Hyperparathyroidism

Hyperparathyroidism can be either primary, secondary or tertiary. The majority of patients will have primary hyperparathyroidism (pHPT) which involves a disease state where one or more of the parathyroid glands (there are usually four) begin to secrete excessive amounts of parathyroid hormone (PTH). PTH acts on a variety of organ systems to increase blood calcium levels. This can be achieved by increasing resorption from bone, elevating absorption from the gut and altering excretion through the kidneys. This leads not only to elevated levels of calcium in the blood but also impacts on the organ systems that are affected by chronic exposure to elevated PTH and calcium levels. This duality of problems cannot be overstated primarily because many patients with pHPT will not experience symptoms, but still require management to avoid silent end organ problems that can be a significant health problem.

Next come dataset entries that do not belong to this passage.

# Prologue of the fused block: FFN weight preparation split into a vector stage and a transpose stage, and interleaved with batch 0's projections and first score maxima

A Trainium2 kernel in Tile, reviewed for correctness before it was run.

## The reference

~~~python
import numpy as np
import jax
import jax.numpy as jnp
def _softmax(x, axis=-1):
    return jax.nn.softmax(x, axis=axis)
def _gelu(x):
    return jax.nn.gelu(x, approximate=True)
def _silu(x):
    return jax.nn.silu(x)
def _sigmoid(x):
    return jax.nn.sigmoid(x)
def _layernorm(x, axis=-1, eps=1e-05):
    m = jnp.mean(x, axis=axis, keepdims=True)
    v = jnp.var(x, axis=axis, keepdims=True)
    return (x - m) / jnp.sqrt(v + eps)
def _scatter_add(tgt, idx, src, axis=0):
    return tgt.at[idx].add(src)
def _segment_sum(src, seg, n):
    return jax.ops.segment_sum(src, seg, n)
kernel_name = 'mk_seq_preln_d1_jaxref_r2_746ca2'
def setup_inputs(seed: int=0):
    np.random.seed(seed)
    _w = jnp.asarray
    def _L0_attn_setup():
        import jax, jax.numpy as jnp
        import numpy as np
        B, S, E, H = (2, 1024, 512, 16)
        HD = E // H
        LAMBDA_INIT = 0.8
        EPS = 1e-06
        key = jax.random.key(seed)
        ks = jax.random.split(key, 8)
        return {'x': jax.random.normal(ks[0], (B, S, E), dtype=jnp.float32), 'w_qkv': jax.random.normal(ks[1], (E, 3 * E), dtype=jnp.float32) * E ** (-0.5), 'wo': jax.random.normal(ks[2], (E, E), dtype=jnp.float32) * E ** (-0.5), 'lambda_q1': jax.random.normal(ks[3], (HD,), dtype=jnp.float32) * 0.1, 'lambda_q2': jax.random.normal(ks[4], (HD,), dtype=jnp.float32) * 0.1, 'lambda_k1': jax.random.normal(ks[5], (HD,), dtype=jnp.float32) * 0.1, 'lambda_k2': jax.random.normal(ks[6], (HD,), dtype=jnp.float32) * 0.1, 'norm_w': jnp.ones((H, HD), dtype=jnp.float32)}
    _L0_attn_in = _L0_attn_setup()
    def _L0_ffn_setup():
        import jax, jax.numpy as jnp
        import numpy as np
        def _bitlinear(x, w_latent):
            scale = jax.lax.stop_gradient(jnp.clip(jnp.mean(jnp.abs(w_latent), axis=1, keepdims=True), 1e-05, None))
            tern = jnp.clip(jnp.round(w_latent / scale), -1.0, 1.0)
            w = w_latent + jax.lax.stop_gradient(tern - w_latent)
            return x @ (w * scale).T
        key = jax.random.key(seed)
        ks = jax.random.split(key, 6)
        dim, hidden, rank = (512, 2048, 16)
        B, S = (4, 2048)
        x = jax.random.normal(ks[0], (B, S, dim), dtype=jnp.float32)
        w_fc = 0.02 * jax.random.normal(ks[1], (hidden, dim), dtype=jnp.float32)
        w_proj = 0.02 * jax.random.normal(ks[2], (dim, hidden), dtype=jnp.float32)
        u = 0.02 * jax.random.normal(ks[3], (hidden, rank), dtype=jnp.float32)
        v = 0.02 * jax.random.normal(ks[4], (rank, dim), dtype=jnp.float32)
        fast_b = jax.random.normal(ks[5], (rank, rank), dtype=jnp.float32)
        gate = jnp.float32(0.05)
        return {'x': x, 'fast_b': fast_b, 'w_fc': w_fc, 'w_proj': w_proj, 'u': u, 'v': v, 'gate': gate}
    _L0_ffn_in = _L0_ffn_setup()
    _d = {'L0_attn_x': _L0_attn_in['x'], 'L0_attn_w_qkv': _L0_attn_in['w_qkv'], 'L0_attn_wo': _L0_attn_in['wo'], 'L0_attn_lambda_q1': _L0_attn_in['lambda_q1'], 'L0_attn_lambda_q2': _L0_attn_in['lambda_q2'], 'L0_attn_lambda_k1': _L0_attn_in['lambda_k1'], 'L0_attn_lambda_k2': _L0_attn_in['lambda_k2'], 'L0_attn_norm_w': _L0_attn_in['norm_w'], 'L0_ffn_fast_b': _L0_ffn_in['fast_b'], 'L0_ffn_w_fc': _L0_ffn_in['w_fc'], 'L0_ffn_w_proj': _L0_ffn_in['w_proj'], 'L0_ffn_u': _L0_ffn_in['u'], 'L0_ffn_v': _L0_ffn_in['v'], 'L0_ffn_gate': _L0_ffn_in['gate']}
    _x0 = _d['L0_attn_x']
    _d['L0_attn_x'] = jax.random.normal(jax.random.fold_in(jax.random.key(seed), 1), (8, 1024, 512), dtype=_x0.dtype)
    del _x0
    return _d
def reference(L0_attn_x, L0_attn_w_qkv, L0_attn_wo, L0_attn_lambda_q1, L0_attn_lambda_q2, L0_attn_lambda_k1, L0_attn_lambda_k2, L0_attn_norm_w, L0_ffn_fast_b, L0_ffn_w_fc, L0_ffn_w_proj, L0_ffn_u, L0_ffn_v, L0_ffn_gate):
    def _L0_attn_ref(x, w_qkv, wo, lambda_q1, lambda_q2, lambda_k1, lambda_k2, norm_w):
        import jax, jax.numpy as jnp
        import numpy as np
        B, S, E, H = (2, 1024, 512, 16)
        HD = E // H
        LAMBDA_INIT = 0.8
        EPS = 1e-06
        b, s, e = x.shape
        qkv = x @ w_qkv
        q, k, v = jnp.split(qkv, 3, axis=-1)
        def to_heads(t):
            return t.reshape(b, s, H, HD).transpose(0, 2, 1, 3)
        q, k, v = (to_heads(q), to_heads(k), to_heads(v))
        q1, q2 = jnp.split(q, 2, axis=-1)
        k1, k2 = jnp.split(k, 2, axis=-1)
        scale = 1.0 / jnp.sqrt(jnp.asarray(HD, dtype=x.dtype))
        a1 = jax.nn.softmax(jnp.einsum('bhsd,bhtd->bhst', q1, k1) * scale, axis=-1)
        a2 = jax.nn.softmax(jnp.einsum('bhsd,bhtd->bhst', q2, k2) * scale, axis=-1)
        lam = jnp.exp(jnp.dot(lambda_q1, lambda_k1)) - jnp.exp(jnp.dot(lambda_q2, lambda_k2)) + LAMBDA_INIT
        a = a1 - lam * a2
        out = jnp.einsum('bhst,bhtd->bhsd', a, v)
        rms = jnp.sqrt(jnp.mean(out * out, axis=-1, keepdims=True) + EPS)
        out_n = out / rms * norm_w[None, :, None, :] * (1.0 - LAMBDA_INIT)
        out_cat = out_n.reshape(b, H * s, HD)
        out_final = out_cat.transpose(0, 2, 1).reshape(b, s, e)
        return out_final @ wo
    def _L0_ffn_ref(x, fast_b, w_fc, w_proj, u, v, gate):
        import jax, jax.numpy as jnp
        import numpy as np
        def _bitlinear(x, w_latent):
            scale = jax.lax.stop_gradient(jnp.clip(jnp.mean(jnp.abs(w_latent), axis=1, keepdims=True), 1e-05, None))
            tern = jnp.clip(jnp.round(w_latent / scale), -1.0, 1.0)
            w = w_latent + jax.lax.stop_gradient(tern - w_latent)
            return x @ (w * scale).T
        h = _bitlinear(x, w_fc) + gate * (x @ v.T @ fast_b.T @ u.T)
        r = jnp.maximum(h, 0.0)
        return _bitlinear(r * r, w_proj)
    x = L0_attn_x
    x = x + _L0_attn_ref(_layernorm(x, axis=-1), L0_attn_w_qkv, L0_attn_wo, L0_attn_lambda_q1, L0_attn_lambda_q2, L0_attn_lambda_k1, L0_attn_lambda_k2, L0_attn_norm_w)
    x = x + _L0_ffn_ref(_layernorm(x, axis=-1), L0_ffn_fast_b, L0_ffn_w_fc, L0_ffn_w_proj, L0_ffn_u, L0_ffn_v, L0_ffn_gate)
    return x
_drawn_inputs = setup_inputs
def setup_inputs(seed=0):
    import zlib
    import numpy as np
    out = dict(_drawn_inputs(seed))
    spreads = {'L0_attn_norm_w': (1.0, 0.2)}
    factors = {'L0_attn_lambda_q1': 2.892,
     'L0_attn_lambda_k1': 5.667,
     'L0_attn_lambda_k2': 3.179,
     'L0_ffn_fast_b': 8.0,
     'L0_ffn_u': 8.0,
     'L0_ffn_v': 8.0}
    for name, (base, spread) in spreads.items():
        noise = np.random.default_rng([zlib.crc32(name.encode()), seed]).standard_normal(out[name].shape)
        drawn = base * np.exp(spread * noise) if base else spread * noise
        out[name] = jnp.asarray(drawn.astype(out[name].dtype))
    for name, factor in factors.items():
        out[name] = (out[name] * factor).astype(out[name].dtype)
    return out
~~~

It is not uncommon for the diagnosis to be made incidentally, when a blood test reveals the presence of hypercalcaemia. It can also often be difficult to ascertain if symptoms are truly present given that they can be very non-specific. Fatigue, lethargy, malaise, insomnia, low energy levels, fluctuating mood and trouble concentrating are the typical hallmarks of symptomatic disease but are also very common amongst the general population.

More obvious symptoms are generally a reflection of the end organ effects of pHPT. Excessive bone resorption can result in reduced bone density and predispose to fractures. Elevated calcium levels can also impact on the kidneys and lead to kidney stones and reduced kidney function. Impaired cardiac function and high blood pressure can also be associated with pHPT.

Many of these effects are silent but will take a toll over many years of unrecognised disease, or disease that is managed sub-optimally. Generally, the diagnosis of pHPT is an indication for surgery given that the disease cannot be cured any other way. Medical management can help reduce the impact of the disease but it cannot be resolved entirely without surgery. Every patient with this diagnosis should see a specialist endocrine surgeon for an opinion and early referral to an ANZES recognised endocrine surgeon will facilitate an optimal outcome.